Judge Alan Albright, a former patent attorney who took the bench in 2018, is the only district judge in the Waco Division of the Western District of Texas. And in the three years he's been on the bench, his docket has grown to the point where he is presiding over roughly 25 percent of all infringement suits filed in the nation.

On Nov. 2, Sen. Thom Tillis, a Republican, and Sen. Patrick Leahy, wrote to Chief Justice John Roberts, expressing their “concern” over the patent litigation forum shopping taking place in the Western District’s Waco Division. 

“The concentration of patent litigation is no accident,” the letter states. “We understand that a single judge in this district has openly solicited cases at lawyers’ meetings and other venues and urged patent plaintiffs to file their infringement actions in his court.

“The extreme concentration of patent litigation in one district and the unseemly and inappropriate conduct that has accompanied this phenomenon are, in our view, the result of an absence of adequate rules regulating judicial assignment and venue for patent cases within a district.”

The city of Austin, which is located in the Western District, is ripe with innovators – lucrative targets for patent trolls, a name given to companies that buy up patents for the purpose of filing lawsuits.

Long before Albright began hearing a quarter of all patent infringement cases filed in the nation, the Eastern District of Texas, rather than the Western District, was the preferred home for patent trolls.

Bombarded with thousands of patent suits every year, the Eastern District, dubbed the “rocket docket” in some circles, became a venue where juries routinely doled out monstrous verdicts against tech companies.

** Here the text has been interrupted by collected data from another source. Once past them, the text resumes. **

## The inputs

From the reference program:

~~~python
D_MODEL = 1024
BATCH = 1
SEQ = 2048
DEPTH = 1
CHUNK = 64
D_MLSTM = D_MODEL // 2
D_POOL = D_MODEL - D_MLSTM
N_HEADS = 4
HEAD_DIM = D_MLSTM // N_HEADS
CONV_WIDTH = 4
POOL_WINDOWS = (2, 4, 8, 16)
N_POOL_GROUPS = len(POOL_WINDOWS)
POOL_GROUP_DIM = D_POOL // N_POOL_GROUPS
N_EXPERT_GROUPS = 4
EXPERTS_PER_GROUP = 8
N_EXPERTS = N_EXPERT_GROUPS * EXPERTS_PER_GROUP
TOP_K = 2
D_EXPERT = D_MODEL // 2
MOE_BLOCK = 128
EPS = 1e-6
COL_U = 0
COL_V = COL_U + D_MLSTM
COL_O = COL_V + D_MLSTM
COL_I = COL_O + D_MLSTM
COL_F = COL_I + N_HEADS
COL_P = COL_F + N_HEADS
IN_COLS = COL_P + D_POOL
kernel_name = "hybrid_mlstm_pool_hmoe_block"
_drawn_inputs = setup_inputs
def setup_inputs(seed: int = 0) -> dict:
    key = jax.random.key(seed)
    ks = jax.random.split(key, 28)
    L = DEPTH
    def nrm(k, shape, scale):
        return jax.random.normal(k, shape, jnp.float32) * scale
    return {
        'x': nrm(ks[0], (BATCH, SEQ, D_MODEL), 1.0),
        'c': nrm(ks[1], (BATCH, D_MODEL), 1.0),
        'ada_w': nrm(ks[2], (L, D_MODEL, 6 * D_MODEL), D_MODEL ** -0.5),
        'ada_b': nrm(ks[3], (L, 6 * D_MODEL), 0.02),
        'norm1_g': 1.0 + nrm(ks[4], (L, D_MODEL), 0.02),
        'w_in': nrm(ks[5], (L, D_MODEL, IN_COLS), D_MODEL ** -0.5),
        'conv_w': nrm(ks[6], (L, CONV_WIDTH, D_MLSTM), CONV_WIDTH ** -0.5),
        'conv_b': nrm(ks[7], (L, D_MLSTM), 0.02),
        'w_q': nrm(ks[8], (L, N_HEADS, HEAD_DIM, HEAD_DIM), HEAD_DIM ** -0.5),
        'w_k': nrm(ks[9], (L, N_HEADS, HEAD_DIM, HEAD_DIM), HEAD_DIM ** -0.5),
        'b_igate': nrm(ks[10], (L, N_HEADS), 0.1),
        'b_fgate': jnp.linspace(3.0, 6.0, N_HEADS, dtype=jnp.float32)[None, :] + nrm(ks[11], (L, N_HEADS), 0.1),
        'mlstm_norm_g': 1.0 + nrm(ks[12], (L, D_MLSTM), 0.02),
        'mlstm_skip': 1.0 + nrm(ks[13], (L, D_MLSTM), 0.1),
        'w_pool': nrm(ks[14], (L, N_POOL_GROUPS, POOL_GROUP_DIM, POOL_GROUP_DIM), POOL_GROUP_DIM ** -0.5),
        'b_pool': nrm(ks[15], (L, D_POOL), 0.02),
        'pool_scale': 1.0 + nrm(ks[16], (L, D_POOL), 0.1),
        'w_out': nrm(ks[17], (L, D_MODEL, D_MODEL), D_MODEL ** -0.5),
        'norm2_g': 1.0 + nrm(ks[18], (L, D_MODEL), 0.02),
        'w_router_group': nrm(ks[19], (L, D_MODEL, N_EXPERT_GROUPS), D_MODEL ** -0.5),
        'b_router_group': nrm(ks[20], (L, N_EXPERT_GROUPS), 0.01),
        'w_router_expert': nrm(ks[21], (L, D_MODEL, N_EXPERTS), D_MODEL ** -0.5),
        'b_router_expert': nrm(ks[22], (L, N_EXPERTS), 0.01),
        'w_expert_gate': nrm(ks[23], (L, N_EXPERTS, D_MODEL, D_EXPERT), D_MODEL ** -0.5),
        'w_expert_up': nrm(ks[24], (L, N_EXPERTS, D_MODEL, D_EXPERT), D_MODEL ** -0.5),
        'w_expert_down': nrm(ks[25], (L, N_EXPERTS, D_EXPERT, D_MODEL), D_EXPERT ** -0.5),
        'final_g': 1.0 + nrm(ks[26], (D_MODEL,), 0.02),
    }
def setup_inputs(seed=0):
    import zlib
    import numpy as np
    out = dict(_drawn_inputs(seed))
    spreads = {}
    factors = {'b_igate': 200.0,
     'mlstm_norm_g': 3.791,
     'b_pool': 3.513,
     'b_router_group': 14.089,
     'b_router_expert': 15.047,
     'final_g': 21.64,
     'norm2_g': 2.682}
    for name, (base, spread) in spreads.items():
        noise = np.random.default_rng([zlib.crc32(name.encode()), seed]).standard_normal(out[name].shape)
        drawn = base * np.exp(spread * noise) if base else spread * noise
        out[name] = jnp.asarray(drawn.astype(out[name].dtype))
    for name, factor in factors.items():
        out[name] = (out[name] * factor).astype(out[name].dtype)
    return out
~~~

In early 2019, Apple announced it was closing up shop, literally, in the Eastern District in hopes of escaping patent trolls.

Now some groups fear a similar pattern is already emerging in the Western District.

Earlier this year, a jury delivered a record-breaking $2.18 billion verdict against Intel in Albright’s court.

Albright’s growing patent docket even prompted the Computer and Communications Industry Association to create a website, Expose Patent Trolls – a site dedicated to informing Texans that patent trolls have “found a welcoming court in Waco.”  

Tillis and Leahy are asking Roberts to direct the Judicial Conference to conduct a study of actual and potential abuses “that the present situation has enabled.”

“Additionally, we ask that such a study consider and implement appropriate reforms that you can take to address this issue,” the letter states. “Finally, we ask that such a report provide legislative recommendations to ensure this problem does not arise in the future.”

CCIA members employ almost one million workers and generate more than $540 billion in annual revenue. The Association’s members include computer and communications companies, equipment manufacturers, software developers, service providers, re-sellers, integrators and financial service companies.